Triable Issues Of Fact Existed Regarding Policyholder’s Detrimental Reliance On Certificate Of Flood Insurance

Witkowski v. Richard W. Endlar Ins. Agency, Inc.
(Massachusetts Court of Appeals, May 29, 2012)

In this coverage dispute, the policyholder appealed an adverse summary judgment ruling dismissing its claims arising from a flood of the Shawsheen River that destroyed multiple basement residential condominium units. After the flood, a trustee of the condominium association told the four basement unit owners that their units were excluded from coverage under the association’s master policy.  Also, applicable building codes prohibited units at basement level in a special flood hazard zone from being rebuilt for the purpose of human occupancy.  The plaintiff filed suit against the agency and title insurance company that originally provided coverage.

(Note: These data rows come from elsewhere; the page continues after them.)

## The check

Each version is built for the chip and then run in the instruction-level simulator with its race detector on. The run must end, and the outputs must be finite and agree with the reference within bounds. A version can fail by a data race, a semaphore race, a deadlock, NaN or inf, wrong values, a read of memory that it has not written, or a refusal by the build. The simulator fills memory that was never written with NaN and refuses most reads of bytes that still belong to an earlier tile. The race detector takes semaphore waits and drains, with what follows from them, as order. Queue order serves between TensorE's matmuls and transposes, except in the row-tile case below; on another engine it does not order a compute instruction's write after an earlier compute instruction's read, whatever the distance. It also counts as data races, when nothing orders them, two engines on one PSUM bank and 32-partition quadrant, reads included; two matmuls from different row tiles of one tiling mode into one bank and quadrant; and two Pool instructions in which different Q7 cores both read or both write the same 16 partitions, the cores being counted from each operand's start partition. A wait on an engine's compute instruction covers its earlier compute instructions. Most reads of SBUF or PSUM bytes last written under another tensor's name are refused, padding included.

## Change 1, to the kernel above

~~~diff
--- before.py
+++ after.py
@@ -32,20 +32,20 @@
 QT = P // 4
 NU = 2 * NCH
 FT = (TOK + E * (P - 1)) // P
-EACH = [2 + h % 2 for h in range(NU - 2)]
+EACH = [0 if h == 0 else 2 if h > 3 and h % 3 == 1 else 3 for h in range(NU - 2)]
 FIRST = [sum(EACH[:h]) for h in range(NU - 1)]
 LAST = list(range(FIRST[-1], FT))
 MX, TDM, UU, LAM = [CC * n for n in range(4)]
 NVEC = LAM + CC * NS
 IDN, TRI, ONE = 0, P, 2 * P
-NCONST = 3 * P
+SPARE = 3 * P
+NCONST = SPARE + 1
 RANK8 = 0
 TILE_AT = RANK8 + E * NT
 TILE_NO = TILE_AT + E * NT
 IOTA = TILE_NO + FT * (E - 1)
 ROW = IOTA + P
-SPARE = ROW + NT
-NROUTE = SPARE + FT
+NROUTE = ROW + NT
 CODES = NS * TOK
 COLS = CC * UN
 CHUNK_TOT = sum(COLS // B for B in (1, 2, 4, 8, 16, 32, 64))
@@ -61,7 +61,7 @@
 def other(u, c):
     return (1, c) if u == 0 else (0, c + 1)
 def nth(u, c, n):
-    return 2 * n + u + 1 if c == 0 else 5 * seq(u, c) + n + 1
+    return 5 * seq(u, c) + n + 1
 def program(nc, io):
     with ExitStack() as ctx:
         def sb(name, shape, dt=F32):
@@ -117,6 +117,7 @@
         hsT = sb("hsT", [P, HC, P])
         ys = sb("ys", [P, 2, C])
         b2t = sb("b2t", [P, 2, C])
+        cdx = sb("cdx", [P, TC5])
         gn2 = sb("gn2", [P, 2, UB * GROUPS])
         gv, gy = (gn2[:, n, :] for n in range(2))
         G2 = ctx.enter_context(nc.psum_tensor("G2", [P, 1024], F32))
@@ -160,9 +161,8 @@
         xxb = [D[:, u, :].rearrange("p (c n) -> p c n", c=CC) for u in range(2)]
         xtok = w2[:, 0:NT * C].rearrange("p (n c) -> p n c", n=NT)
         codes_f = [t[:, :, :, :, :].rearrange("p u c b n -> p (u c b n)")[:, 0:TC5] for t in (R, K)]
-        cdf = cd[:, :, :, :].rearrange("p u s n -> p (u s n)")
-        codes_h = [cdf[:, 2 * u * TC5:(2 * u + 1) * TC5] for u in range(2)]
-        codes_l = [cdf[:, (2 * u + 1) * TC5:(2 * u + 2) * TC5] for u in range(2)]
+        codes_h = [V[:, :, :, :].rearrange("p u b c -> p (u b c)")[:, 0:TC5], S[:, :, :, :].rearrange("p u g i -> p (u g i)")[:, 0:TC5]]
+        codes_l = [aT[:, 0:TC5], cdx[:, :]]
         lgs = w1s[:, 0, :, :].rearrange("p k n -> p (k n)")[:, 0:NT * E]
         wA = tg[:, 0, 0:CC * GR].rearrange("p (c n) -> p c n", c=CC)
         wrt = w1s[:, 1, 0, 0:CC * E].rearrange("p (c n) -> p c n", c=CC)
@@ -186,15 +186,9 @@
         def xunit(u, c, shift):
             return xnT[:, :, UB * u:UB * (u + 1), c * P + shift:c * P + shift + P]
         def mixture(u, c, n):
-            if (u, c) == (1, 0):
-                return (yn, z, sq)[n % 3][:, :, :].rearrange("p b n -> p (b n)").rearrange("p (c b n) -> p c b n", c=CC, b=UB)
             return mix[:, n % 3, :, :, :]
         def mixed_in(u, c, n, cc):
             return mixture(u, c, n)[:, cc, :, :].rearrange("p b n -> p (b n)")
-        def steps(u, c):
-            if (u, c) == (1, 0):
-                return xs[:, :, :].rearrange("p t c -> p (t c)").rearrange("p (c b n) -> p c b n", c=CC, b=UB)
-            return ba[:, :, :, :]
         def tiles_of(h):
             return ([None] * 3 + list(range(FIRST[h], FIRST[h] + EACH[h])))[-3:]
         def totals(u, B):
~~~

At issue was the propriety of summary judgment entered in favor of the defendants.  As to Endlar, the plaintiff contended that he relied to his detriment on a certificate Endlar furnished prior to the plaintiff’s purchase of the unit, falsely representing that the unit was covered by flood insurance. As to First American, the plaintiff contended that his inability to rebuild his unit renders title to his unit unmarketable, within the meaning of the policy of title insurance he purchased incident to his purchase of the unit.

The record revealed that it was communicated to Endlar, on the plaintiff’s behalf, the need for a certificate verifying flood insurance coverage for the plaintiff’s unit. In response, Endlar furnished a certificate stating that the plaintiff, as owner of unit 4, “is insured” under the master policies issued to the condominium trust including, flood insurance.  Though the certificate made clear that it is not a contract of insurance, it stated clearly that the listed policies had been issued.

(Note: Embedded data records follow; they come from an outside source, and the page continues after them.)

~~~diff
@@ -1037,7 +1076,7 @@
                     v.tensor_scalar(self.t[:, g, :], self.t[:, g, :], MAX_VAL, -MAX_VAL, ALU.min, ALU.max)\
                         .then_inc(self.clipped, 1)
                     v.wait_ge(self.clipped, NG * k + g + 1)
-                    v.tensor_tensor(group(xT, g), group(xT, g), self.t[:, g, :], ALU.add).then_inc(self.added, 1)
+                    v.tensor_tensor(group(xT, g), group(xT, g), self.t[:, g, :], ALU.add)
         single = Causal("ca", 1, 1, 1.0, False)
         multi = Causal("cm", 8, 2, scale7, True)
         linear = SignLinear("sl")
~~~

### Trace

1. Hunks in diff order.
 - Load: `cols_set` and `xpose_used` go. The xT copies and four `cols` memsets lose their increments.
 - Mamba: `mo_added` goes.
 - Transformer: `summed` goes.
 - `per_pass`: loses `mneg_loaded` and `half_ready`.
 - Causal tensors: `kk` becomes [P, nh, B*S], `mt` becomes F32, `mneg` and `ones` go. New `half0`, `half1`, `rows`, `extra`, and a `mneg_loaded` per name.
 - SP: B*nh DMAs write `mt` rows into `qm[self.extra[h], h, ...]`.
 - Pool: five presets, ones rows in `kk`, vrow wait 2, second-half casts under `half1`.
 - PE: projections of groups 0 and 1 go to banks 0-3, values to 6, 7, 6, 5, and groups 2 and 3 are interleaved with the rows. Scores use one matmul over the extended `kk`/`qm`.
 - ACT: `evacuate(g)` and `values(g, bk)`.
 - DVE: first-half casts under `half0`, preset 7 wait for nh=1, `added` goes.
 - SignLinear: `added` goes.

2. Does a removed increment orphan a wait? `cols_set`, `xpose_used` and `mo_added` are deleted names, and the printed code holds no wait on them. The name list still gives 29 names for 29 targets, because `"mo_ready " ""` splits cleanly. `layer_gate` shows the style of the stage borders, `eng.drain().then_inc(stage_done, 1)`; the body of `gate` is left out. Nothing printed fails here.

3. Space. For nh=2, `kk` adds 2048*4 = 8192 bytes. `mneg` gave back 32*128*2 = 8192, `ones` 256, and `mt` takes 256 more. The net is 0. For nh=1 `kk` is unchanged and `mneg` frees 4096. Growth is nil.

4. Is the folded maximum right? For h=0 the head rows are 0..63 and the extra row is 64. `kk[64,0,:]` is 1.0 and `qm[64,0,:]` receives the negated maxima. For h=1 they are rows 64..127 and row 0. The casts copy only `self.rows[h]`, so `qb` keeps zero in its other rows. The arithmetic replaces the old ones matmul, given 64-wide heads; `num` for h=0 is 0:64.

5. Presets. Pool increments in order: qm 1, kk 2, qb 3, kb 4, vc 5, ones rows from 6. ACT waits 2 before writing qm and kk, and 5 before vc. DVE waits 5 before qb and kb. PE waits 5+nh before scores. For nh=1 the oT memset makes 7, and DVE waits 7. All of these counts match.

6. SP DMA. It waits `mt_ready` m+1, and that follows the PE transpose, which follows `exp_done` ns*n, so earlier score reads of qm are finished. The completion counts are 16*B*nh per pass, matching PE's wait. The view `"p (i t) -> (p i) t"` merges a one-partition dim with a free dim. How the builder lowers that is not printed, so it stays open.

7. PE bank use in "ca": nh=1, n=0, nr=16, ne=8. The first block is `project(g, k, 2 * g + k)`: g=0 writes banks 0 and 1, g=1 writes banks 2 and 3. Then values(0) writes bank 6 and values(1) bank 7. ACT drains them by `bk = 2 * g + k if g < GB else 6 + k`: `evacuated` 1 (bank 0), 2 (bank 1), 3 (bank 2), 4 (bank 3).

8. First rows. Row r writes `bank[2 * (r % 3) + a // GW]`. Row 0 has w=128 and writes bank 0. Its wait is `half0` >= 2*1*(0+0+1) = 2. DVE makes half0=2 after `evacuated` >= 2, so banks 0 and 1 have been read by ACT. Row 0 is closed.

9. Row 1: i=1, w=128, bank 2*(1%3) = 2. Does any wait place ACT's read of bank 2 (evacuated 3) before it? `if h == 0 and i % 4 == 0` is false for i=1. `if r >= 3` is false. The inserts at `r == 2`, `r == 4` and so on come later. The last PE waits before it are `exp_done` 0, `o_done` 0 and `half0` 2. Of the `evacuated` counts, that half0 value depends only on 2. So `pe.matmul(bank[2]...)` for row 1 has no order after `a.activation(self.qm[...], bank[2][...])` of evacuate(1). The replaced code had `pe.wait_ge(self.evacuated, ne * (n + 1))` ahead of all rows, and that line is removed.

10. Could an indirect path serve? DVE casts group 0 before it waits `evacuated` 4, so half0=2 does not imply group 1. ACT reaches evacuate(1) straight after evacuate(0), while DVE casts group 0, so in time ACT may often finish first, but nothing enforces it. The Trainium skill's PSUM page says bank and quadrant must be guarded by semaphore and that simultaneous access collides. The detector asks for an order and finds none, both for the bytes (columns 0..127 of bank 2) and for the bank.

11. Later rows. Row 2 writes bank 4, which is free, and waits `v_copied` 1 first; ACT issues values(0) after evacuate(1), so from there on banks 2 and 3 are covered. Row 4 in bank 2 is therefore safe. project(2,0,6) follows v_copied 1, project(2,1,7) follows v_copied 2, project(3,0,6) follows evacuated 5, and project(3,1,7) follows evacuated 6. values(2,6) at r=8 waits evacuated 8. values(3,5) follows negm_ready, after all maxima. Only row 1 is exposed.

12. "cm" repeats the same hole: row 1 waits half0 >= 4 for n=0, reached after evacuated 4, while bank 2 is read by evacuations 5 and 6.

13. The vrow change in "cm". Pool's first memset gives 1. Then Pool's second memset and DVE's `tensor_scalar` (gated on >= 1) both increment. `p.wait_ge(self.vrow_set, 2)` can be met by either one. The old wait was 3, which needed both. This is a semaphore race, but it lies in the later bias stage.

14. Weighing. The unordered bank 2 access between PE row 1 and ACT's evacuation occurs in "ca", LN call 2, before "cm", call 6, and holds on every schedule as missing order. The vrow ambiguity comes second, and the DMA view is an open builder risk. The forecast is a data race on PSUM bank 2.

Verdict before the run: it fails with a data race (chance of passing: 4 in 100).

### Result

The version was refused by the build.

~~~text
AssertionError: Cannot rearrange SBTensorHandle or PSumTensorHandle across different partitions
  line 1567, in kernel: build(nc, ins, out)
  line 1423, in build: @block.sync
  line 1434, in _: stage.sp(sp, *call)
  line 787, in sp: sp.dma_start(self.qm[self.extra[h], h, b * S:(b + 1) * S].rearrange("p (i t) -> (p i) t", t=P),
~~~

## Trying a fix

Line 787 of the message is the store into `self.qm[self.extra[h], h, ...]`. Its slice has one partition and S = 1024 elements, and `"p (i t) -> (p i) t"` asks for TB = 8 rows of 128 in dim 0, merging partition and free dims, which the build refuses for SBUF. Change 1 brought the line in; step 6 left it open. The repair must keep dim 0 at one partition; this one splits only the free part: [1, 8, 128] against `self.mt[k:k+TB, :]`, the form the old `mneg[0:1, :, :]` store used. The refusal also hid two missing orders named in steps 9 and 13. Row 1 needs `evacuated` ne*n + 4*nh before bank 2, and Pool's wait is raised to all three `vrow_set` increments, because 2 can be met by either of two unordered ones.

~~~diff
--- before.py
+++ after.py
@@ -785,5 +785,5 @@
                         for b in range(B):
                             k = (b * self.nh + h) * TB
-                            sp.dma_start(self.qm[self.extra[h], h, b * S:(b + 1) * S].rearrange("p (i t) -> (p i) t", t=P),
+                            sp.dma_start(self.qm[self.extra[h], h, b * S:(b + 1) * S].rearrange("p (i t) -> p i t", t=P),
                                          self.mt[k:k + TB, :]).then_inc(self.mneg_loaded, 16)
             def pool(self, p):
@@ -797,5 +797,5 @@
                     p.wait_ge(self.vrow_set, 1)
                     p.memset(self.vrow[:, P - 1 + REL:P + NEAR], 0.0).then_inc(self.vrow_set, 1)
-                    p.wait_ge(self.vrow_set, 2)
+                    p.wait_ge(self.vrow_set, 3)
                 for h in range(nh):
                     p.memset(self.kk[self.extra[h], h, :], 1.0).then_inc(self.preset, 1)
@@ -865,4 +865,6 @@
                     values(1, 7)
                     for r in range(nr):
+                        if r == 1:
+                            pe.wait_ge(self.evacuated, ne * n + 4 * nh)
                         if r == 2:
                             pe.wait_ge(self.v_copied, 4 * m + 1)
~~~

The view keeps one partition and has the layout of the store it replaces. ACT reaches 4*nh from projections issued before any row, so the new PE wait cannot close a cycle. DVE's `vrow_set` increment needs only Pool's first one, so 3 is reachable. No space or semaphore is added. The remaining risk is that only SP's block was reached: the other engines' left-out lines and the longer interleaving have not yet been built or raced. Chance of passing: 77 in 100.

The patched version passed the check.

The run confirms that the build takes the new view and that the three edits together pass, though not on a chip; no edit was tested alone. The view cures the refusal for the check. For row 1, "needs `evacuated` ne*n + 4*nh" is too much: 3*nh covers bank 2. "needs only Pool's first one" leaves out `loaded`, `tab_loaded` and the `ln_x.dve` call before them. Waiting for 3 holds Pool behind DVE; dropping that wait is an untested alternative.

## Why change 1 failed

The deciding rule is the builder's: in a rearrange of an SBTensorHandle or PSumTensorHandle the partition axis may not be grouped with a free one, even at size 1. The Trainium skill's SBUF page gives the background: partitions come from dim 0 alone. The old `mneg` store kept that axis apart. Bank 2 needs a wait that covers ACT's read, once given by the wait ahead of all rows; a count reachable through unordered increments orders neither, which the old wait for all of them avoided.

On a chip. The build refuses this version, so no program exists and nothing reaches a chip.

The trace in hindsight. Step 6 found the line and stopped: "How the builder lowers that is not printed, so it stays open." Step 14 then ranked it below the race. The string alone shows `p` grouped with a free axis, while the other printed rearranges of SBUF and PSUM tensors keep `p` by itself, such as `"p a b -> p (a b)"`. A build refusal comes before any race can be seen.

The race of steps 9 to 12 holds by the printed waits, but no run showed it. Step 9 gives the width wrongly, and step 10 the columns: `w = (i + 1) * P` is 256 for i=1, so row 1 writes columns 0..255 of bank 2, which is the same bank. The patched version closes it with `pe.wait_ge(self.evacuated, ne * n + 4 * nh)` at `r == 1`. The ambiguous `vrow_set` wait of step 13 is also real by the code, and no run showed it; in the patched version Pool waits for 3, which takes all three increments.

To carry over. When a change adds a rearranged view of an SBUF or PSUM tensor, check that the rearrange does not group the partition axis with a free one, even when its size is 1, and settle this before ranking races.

The court noted that contrary to the defendant’s assertions, the certificate did not contain any express statement that the policies listed thereon are subject to any other conditions or limitations, or that the recipient should review the policies themselves in order to ascertain the scope or existence of coverage. Moreover, though the policies may have contained certain implicit qualifications or limitations, the exclusion of the plaintiff’s unit from coverage entirely was a particularly dramatic limitation under the circumstances.

Further, the court held that the disclaimer that the certificate is not a contract of insurance did not derogate, by its terms or in its context, from the fact that the recipient of the certificate should be entitled to rely on its accuracy, at least concerning the issuance and existence of the policies listed thereon. Particularly in the circumstances attending the request for the certificate, Endlar was aware that the plaintiff (and his mortgage lender) required proof of flood insurance coverage on his unit, and that they would rely on the insurance certificate Endlar furnished to constitute that proof. The court noted that plaintiff’s claim did not rest on a claim of contract, based on the certificate; instead it rested on the contention that the plaintiff relied to his detriment on materially false information furnished by Endlar.

As such, the court reversed summary judgment concluding that there are triable questions of fact concerning whether the certificate falsely represented that the plaintiff’s unit was covered under the master condominium policies of flood insurance, and whether the plaintiff reasonably relied to his detriment on that representation.